Records from a data collection
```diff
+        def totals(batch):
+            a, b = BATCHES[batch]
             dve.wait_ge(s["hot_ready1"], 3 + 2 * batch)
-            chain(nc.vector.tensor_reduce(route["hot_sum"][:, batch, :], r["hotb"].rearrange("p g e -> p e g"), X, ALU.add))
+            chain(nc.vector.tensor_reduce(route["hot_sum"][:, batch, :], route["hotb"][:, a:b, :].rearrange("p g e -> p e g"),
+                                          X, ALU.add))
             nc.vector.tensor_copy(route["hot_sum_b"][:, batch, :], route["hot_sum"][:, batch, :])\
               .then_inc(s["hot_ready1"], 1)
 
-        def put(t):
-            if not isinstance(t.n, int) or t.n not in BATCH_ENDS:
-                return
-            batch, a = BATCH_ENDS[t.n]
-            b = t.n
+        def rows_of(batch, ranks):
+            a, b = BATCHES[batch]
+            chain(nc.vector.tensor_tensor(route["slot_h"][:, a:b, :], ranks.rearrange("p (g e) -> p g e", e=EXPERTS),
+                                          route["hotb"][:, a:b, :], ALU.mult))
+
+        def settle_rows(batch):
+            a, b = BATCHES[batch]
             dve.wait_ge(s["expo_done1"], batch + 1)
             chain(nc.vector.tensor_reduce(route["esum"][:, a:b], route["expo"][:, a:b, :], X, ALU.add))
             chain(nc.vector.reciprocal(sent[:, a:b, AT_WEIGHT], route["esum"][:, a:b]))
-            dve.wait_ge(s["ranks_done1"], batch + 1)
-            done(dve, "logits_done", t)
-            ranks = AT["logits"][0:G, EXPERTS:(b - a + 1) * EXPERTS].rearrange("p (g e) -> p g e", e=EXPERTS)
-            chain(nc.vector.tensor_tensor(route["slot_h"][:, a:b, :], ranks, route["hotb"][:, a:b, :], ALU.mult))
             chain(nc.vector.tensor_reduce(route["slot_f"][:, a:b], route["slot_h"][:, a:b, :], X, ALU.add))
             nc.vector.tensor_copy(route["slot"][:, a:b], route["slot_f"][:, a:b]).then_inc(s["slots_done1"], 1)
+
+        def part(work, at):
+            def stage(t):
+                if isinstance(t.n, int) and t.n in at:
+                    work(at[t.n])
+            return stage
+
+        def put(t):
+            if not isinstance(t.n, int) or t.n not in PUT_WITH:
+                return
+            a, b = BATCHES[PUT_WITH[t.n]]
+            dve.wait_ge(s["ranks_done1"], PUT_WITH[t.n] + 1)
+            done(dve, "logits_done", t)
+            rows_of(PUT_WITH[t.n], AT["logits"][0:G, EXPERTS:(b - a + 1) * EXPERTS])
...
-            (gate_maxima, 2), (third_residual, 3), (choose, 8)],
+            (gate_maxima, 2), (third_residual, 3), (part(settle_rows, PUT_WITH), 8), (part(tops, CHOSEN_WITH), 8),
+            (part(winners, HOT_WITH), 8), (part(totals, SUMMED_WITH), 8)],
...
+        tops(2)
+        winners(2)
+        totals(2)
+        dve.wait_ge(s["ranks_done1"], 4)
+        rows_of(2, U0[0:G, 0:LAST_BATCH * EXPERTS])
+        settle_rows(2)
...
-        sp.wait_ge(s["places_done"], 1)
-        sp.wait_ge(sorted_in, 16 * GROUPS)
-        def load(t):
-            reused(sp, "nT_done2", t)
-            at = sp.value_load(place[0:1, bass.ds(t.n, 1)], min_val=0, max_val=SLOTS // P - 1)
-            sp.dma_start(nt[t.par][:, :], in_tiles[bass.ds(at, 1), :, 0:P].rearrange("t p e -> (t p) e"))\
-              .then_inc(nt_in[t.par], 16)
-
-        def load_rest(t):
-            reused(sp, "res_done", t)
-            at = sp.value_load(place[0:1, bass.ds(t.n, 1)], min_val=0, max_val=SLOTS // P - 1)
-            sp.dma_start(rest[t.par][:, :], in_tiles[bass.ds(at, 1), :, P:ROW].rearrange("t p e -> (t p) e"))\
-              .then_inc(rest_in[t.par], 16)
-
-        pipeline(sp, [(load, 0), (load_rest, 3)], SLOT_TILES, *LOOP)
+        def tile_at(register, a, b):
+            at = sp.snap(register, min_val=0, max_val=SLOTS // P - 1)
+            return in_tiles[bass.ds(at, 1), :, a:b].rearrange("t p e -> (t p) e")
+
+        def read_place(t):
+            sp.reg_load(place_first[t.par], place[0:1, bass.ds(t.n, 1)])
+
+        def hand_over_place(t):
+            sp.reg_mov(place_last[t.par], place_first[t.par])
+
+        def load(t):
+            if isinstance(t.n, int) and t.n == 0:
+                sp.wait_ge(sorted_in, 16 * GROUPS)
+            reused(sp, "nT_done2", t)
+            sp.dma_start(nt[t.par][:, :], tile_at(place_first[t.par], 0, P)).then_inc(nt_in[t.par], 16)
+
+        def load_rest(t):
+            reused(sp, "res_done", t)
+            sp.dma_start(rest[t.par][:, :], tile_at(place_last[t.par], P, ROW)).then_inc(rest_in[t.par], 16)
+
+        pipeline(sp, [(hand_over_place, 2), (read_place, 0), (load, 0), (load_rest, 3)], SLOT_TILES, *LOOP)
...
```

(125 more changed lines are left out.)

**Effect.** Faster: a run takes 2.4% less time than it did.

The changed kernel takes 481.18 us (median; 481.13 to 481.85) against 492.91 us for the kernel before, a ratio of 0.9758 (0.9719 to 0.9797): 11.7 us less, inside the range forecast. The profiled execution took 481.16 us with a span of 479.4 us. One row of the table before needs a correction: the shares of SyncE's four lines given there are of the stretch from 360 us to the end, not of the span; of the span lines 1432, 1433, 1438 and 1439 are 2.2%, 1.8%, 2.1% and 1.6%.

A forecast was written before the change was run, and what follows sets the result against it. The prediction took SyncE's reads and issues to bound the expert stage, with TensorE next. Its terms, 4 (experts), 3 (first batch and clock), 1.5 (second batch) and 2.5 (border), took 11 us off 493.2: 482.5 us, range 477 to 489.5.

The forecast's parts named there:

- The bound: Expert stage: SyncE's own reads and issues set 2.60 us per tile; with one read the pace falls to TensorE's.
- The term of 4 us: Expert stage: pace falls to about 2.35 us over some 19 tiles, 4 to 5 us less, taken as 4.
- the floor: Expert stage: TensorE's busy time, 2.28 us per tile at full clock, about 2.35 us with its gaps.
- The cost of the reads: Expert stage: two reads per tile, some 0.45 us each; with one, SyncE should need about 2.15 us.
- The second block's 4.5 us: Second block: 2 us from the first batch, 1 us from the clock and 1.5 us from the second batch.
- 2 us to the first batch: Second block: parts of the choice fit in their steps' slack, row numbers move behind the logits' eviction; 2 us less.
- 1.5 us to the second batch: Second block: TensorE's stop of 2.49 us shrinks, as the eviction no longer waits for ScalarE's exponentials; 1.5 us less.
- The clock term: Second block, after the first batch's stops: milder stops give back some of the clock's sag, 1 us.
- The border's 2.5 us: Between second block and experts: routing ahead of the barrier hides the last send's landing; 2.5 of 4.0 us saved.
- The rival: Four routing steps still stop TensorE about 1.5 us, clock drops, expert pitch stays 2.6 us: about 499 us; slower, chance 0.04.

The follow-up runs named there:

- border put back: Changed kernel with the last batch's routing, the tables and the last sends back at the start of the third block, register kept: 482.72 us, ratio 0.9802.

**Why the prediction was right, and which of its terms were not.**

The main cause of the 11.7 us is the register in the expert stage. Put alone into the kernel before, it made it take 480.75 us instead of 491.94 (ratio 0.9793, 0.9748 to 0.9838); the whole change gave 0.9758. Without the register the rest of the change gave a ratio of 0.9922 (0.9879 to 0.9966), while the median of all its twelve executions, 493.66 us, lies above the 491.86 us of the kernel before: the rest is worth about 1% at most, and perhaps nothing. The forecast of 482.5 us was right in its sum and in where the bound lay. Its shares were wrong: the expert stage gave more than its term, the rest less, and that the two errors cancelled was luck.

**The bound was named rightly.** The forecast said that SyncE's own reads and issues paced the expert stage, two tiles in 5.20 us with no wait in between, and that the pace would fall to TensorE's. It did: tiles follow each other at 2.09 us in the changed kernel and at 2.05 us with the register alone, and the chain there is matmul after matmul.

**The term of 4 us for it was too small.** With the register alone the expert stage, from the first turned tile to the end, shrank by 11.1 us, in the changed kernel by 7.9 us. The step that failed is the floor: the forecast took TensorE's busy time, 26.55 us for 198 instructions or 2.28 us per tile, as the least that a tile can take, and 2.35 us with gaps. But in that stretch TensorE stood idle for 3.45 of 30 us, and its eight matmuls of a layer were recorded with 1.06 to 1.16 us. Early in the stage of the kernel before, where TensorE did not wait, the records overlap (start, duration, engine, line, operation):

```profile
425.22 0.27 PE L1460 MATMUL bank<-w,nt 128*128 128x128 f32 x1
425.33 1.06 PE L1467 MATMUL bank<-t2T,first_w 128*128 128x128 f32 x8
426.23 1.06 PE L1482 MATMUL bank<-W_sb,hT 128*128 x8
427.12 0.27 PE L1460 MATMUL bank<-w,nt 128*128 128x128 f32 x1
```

*Your instructions*. For every line of the entries above that holds "falls", add one to a tally, and report only the final count.

*Reply*. 2